内容 | 標準キュー | FIFOキュー |
---|---|---|
イメージ | ||
特徴 | 無限のスループット, 1回以上の配信, ベストエフォート | 300件/秒, 1回のみ処理, 厳密な順序 |
キュー内のメッセージ数の上限は、12万件。メッセージ属性は、単一メッセージ内に10個まで。バッチ処理は、10メッセージまで同時に可能である。
AWSサービスとの連携
Amazon SQSは、他のAWSサービスと連携して使用することができる。
- Amazon SNSでトピックが発行された際に、指定したSQS(標準キューのみ)対してキューメッセージを送信することができる。

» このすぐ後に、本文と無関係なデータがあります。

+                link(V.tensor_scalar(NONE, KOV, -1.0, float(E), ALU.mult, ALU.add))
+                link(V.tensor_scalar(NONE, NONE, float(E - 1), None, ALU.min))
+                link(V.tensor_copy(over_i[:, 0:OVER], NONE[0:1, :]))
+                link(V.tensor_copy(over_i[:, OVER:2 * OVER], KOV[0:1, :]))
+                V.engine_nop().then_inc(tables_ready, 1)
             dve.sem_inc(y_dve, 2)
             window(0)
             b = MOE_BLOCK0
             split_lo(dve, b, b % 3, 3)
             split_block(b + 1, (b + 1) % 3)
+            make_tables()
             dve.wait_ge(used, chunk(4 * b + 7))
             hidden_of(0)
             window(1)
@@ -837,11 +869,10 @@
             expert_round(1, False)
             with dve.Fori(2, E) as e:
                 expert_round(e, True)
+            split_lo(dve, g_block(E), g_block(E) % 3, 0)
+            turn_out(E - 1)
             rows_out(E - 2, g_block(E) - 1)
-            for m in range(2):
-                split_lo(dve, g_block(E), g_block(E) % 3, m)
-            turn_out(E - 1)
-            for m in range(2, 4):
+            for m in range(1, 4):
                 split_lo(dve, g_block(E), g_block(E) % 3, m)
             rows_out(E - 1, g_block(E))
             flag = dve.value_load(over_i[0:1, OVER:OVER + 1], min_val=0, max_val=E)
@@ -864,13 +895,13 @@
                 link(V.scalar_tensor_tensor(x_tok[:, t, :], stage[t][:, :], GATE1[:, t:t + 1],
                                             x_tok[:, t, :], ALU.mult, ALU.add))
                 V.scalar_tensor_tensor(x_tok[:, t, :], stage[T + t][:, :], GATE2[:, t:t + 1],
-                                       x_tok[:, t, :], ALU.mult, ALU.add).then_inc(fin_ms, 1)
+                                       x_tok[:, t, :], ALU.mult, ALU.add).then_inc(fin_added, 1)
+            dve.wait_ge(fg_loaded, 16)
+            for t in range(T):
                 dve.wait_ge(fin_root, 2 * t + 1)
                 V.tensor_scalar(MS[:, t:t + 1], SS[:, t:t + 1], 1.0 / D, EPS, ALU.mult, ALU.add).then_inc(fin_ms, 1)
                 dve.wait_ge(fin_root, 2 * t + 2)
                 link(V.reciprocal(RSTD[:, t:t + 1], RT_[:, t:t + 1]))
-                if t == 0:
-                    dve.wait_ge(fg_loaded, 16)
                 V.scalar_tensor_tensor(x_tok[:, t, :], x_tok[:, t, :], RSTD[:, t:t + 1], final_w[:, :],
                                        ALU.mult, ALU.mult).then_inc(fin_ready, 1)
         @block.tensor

- キュー(標準キューのみ)にメッセージが着信した際に、これをトリガにLambda関数を事項させることができる。
キューの設定
キューを作成する際には、以下の項目を設定する。
設定項目 | 内容 | デフォルト値 | 最大 |
---|---|---|---|
可視性タイムアウト | 受信したメッセージが他のキューから見えない時間 | 30秒 | 12時間 |
保持期間 | メッセージの保持期間 | 4日 | 14日 |
最大メッセージサイズ | 最大メッセージサイズ | 256KB | 256KB |
配信遅延 | 初回配信時の遅延時間 | 0秒 | 15分 |
メッセージ受信待機時間 | ロングポーリング時の待機時間。0秒に設定するとショートポーリングとなる。 | 0秒 | 20秒 |
コンテンツに基づく重複排除 (FIFOのみ) | 本文のハッシュ値から重複排除IDを自動生成する | 無効 | |
デッドレターキュー | 最大受信数を超えた場合の処理 | 無効 | 1000 |
サーバ側暗号化 | CMKを用いたサーバ側暗号化の設定 | 無効 |
ロングポーリングとショートポーリング
ロングポーリングの場合、問い合わせの結果が空であった場合に、指定したメッセージ受信待機時間、SQSが待機してから応答を返す。これによって、空のレスポンス数を削減し、効率的なメッセージ取得が可能となる。
ショートポーリングは、問い合わせの結果に関わらず、常に応答を返す。
メッセージの送信
SQSのメッセージには本文に加えて、メッセージ属性を含むことができる。メッセージ属性は、キーとタイプ(String, Number, Binary)、値から成る。
標準キー
1メッセージ単位で、配信遅延時間を設定することができる。
FIFOキー
メッセージグループIDとメッセージ重複排除IDが入力必須。メッセージグループIDが同一のメッセージは、順序が保障される。キューの設定で、コンテンツに基づく重複排除を有効化していない場合は、メッセージ重複排除IDも入力する必要がある。
重複排除間隔は、5分。
メッセージの受信
可視性タイムアウトの値は、受信ソフトウェアがメッセージを処理する時間を計測して決定する。具体的には、受信ソフトウェアが処理時間よりも長く、かつリトライまで待つ時間が必要以上に長くならない値に設定すべきである。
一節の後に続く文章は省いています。